*** Materials provided ***

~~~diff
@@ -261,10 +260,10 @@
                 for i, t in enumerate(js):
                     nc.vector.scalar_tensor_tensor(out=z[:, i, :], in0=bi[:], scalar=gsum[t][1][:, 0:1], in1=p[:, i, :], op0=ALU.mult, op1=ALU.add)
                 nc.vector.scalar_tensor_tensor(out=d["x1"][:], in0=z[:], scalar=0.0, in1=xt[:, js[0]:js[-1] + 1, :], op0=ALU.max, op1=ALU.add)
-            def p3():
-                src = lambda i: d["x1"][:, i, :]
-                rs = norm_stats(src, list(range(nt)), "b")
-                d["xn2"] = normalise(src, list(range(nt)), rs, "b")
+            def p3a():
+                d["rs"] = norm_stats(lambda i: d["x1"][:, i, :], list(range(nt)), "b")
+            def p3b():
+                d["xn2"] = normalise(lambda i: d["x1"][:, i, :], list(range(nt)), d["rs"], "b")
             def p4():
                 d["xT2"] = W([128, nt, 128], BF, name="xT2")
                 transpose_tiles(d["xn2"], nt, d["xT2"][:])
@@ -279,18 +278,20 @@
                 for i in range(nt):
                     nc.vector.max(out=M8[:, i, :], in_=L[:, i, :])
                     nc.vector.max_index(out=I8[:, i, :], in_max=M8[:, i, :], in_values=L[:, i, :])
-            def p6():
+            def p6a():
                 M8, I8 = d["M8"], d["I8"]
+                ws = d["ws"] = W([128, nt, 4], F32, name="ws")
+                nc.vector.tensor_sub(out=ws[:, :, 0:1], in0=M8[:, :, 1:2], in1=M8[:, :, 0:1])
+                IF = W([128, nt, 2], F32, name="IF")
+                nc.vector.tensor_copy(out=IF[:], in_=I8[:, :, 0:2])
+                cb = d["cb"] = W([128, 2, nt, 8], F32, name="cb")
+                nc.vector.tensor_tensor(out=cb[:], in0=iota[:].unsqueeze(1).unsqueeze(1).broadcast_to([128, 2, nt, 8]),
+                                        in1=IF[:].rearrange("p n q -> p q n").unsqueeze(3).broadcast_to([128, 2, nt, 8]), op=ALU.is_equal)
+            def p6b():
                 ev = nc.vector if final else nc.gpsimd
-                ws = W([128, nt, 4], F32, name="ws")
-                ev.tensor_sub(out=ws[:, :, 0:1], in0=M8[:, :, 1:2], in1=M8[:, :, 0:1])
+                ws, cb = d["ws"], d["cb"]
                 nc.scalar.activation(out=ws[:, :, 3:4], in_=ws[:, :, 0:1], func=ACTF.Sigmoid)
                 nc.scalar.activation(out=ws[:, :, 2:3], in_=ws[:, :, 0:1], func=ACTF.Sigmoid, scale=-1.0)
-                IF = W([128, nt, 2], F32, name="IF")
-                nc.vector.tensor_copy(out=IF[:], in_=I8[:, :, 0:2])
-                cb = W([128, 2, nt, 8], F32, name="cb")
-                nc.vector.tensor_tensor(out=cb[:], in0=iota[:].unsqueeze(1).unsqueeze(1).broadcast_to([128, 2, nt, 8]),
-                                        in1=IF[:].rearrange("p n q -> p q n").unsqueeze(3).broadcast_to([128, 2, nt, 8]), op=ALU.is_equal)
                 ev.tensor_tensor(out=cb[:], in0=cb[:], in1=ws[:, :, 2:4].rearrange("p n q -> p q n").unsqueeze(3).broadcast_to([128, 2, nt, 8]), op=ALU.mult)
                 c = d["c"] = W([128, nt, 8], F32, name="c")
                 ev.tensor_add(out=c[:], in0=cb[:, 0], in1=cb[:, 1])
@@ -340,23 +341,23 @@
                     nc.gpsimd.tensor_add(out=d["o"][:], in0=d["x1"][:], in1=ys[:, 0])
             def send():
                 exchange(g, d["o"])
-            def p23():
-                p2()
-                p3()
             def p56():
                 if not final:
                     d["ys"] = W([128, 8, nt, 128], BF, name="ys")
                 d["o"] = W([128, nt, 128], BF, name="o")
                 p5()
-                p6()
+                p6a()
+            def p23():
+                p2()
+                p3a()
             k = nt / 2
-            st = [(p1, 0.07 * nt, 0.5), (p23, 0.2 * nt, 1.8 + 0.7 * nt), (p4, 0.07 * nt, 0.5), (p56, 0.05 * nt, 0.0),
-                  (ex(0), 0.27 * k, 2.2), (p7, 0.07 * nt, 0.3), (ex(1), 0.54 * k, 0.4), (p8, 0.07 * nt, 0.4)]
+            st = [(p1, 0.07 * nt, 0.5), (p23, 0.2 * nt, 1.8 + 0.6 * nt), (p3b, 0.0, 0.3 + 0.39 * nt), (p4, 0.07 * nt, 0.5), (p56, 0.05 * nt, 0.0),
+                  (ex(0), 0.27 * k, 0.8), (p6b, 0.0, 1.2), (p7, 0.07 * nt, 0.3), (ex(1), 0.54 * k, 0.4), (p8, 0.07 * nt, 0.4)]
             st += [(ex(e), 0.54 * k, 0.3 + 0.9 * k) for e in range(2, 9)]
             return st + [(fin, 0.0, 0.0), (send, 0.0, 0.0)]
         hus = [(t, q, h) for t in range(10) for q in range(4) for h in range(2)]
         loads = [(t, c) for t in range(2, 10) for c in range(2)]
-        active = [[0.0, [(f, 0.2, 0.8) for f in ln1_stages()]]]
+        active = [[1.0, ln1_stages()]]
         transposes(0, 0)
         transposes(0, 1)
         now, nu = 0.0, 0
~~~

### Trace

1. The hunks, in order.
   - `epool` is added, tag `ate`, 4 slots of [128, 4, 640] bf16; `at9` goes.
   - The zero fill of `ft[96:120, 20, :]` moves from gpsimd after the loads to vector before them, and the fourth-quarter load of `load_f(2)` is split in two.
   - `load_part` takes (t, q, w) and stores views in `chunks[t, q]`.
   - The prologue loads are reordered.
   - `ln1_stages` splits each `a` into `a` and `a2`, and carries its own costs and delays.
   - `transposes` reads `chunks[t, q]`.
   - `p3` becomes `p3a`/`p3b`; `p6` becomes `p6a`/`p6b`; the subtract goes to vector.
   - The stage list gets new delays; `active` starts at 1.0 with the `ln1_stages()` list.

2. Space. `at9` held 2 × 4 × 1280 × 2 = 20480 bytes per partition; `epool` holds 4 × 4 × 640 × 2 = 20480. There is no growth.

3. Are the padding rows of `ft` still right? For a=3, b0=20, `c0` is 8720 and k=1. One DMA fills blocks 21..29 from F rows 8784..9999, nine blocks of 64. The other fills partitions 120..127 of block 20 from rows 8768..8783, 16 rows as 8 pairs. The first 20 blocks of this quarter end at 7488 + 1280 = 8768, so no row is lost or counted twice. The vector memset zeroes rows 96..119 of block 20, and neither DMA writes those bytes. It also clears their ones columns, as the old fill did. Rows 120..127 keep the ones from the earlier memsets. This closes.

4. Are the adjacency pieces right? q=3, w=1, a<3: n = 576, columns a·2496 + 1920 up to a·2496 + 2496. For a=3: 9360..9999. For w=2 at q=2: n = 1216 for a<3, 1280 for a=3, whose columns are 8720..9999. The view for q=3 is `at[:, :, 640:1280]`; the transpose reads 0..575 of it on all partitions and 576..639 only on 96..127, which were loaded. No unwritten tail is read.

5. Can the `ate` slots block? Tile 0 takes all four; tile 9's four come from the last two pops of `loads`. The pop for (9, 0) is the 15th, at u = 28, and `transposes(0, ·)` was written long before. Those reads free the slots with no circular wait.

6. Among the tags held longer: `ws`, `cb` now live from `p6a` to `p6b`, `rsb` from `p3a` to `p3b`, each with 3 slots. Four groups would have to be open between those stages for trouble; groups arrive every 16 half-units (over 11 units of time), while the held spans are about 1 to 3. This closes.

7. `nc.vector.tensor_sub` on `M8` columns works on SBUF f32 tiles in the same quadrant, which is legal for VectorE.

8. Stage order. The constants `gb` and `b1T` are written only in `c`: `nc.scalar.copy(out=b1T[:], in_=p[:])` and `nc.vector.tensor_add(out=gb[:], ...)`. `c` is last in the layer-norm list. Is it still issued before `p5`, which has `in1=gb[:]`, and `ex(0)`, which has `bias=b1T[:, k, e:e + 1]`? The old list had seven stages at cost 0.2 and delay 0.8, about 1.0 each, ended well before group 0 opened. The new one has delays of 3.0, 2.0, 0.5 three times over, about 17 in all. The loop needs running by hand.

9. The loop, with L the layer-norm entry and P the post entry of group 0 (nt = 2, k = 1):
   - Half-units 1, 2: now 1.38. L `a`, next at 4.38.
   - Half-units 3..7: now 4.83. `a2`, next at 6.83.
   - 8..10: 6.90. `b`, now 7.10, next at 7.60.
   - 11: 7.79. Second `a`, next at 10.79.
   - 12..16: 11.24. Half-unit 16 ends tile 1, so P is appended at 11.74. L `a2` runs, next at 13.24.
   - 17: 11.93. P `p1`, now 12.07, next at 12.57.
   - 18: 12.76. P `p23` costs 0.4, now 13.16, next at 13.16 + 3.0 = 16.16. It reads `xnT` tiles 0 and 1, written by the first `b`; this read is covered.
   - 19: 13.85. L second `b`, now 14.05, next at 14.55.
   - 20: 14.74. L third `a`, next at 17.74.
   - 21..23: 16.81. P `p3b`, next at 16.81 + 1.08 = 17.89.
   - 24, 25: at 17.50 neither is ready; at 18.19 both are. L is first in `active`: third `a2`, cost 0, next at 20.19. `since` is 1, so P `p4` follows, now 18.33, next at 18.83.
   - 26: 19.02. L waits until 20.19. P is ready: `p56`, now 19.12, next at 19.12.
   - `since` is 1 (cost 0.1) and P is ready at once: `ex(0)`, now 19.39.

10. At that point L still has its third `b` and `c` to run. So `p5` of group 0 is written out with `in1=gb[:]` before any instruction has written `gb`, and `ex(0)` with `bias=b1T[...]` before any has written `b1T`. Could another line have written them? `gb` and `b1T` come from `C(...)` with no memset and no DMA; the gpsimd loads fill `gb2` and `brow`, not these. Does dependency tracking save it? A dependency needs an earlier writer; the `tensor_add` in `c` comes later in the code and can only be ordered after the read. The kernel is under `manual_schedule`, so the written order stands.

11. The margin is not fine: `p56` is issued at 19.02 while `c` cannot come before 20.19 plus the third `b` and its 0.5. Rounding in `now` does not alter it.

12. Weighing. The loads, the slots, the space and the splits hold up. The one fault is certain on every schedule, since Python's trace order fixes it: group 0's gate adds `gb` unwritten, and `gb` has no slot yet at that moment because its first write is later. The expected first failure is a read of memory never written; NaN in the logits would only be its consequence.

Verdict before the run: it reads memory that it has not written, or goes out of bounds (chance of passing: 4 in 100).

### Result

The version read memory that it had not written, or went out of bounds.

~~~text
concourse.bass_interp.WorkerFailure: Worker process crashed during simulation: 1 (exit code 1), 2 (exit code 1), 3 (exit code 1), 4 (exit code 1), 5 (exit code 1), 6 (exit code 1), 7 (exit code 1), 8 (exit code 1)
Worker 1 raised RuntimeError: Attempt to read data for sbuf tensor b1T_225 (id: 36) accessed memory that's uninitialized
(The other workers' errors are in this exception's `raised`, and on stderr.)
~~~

*** End of Materials provided ***
*** Materials provided ***

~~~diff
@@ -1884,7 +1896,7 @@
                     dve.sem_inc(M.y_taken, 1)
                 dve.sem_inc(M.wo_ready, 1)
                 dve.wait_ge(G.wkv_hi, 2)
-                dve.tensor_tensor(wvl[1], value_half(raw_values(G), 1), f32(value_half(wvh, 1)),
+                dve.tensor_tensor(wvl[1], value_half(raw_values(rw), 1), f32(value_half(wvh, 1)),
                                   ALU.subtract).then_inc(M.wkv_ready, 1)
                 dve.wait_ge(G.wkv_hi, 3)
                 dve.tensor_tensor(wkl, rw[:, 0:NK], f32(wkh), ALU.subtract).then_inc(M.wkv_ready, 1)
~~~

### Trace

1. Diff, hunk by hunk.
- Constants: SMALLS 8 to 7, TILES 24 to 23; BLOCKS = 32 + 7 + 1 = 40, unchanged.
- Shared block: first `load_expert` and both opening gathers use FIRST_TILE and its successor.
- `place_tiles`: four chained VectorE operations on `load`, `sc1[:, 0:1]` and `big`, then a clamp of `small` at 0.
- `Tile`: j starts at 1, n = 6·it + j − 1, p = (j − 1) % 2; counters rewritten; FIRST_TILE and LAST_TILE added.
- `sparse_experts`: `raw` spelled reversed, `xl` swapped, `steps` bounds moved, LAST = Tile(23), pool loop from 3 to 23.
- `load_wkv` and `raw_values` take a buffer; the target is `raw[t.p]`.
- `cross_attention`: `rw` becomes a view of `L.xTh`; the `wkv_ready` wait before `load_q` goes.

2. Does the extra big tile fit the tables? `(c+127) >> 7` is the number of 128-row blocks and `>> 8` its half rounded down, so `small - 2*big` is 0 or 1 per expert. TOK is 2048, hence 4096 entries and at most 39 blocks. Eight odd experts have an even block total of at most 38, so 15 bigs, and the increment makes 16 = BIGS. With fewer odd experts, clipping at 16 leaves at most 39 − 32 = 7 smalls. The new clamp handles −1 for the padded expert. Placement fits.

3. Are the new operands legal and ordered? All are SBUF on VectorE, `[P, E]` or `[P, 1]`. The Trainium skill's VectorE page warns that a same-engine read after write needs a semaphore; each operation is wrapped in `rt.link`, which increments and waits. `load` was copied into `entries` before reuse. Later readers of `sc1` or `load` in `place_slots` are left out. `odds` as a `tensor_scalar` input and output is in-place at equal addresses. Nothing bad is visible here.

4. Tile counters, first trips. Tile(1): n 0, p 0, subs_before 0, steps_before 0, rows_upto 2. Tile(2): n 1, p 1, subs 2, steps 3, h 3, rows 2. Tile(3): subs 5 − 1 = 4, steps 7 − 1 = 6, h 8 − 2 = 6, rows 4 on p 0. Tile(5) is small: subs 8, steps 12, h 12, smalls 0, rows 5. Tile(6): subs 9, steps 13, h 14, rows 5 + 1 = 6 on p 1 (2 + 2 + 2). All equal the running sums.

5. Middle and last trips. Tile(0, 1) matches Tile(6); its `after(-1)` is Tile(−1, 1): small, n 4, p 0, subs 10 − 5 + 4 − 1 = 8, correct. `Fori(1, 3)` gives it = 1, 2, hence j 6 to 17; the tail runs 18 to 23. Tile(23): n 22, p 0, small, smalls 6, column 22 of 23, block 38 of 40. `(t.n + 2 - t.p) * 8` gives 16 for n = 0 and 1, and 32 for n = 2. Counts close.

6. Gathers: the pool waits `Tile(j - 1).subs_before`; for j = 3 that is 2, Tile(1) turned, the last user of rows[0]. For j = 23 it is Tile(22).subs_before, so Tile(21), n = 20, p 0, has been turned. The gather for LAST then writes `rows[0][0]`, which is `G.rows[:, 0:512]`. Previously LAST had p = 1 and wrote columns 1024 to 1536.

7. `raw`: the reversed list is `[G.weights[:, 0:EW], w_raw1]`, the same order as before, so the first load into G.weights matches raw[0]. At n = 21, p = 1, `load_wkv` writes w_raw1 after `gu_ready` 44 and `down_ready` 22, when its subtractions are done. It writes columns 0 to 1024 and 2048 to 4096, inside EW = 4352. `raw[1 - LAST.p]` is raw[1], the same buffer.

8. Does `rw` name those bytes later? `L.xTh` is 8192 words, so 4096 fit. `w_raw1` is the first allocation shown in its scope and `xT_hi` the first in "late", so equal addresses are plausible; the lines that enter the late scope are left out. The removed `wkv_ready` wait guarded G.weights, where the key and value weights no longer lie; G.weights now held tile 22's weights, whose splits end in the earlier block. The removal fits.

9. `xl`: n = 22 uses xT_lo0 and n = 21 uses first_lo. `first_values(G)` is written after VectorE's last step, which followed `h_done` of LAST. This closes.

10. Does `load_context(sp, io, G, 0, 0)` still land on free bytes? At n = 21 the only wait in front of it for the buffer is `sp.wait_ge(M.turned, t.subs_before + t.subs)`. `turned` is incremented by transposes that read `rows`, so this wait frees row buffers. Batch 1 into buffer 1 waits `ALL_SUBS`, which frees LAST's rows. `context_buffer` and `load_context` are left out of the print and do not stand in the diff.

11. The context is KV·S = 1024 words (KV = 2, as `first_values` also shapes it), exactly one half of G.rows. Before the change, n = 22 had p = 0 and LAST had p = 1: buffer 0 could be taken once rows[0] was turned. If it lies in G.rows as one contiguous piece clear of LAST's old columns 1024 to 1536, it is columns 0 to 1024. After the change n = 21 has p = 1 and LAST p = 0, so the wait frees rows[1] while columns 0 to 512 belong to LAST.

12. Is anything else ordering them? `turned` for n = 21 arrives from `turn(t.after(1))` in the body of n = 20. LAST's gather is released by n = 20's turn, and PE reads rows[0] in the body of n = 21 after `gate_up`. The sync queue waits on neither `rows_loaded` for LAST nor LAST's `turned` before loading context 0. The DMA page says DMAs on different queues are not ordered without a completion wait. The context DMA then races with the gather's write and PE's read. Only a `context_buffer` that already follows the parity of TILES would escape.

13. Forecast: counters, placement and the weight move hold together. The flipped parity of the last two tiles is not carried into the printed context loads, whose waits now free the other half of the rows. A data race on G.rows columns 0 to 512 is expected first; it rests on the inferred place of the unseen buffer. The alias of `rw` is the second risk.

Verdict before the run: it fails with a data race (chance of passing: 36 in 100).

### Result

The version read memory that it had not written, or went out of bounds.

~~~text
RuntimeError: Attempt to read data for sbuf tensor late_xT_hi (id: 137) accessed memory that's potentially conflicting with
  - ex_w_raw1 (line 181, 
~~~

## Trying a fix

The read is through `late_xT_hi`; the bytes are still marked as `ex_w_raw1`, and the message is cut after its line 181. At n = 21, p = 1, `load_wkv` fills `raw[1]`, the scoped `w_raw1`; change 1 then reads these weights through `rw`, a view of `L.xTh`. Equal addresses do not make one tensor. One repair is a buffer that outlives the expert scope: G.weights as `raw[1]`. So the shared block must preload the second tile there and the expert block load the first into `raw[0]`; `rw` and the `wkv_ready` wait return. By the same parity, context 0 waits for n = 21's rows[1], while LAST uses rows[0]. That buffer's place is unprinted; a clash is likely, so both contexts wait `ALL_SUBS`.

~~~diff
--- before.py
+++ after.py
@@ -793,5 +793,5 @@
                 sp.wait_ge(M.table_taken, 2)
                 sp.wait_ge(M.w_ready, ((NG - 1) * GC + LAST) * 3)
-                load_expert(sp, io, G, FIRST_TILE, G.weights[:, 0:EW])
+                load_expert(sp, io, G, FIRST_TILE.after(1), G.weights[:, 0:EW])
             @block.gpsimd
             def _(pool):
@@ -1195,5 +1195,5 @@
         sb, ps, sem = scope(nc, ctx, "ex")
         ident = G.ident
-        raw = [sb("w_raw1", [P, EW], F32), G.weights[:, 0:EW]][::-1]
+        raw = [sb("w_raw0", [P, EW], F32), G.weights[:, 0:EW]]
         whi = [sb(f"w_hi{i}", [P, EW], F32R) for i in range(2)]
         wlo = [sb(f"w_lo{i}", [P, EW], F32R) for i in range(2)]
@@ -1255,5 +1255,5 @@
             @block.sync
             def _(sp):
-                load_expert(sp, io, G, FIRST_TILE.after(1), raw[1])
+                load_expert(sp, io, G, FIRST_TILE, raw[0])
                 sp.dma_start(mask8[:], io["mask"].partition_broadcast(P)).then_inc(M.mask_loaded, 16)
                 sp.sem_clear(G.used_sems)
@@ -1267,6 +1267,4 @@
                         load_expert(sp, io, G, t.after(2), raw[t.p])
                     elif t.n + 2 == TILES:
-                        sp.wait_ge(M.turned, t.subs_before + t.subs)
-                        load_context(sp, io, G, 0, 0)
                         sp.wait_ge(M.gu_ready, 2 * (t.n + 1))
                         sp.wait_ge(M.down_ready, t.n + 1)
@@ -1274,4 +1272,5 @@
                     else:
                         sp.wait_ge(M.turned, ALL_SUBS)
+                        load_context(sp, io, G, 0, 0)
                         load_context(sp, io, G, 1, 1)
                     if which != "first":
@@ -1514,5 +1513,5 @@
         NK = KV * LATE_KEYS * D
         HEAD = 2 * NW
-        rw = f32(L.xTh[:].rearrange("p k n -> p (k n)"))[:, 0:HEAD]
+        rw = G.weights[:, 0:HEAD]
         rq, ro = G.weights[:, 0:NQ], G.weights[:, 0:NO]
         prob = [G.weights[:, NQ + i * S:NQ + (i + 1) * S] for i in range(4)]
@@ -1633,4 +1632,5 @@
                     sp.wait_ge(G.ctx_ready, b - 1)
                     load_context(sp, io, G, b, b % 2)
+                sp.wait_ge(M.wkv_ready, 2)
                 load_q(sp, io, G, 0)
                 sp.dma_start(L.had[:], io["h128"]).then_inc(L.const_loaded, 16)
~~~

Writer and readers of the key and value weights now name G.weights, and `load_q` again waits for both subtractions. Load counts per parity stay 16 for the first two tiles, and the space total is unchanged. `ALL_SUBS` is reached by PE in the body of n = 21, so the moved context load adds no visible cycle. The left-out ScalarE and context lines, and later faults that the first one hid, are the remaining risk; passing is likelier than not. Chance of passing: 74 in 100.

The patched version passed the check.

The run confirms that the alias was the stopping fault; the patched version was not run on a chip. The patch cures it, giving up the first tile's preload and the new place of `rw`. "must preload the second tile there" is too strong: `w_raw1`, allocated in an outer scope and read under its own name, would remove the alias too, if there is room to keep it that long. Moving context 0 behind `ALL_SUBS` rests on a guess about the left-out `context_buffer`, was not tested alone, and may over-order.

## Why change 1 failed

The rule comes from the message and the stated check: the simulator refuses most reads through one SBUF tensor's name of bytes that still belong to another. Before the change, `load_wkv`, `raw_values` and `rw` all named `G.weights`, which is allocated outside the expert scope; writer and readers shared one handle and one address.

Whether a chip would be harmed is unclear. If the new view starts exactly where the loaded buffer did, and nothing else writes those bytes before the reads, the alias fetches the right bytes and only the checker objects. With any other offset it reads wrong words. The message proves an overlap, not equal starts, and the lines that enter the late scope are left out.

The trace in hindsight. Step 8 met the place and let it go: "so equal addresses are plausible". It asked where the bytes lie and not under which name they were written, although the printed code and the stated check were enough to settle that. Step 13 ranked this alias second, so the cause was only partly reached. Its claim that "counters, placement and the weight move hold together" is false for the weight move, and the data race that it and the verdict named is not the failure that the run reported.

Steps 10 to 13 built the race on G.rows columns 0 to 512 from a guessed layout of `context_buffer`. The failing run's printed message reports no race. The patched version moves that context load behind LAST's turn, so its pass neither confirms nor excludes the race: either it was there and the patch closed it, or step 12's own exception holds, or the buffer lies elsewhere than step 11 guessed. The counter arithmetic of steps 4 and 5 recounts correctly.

*** End of Materials provided ***

The response must hold only the lines above from the line with "w) and stores" through the line with "legal for VectorE.", each copied exactly, both ends kept.

=== Solution ===
   - `load_part` takes (t, q, w) and stores views in `chunks[t, q]`.
   - The prologue loads are reordered.
   - `ln1_stages` splits each `a` into `a` and `a2`, and carries its own costs and delays.
   - `transposes` reads `chunks[t, q]`.
   - `p3` becomes `p3a`/`p3b`; `p6` becomes `p6a`/`p6b`; the subtract goes to vector.
   - The stage list gets new delays; `active` starts at 1.0 with the `ln1_stages()` list.

2. Space. `at9` held 2 × 4 × 1280 × 2 = 20480 bytes per partition; `epool` holds 4 × 4 × 640 × 2 = 20480. There is no growth.

3. Are the padding rows of `ft` still right? For a=3, b0=20, `c0` is 8720 and k=1. One DMA fills blocks 21..29 from F rows 8784..9999, nine blocks of 64. The other fills partitions 120..127 of block 20 from rows 8768..8783, 16 rows as 8 pairs. The first 20 blocks of this quarter end at 7488 + 1280 = 8768, so no row is lost or counted twice. The vector memset zeroes rows 96..119 of block 20, and neither DMA writes those bytes. It also clears their ones columns, as the old fill did. Rows 120..127 keep the ones from the earlier memsets. This closes.

4. Are the adjacency pieces right? q=3, w=1, a<3: n = 576, columns a·2496 + 1920 up to a·2496 + 2496. For a=3: 9360..9999. For w=2 at q=2: n = 1216 for a<3, 1280 for a=3, whose columns are 8720..9999. The view for q=3 is `at[:, :, 640:1280]`; the transpose reads 0..575 of it on all partitions and 576..639 only on 96..127, which were loaded. No unwritten tail is read.

5. Can the `ate` slots block? Tile 0 takes all four; tile 9's four come from the last two pops of `loads`. The pop for (9, 0) is the 15th, at u = 28, and `transposes(0, ·)` was written long before. Those reads free the slots with no circular wait.

6. Among the tags held longer: `ws`, `cb` now live from `p6a` to `p6b`, `rsb` from `p3a` to `p3b`, each with 3 slots. Four groups would have to be open between those stages for trouble; groups arrive every 16 half-units (over 11 units of time), while the held spans are about 1 to 3. This closes.

7. `nc.vector.tensor_sub` on `M8` columns works on SBUF f32 tiles in the same quadrant, which is legal for VectorE.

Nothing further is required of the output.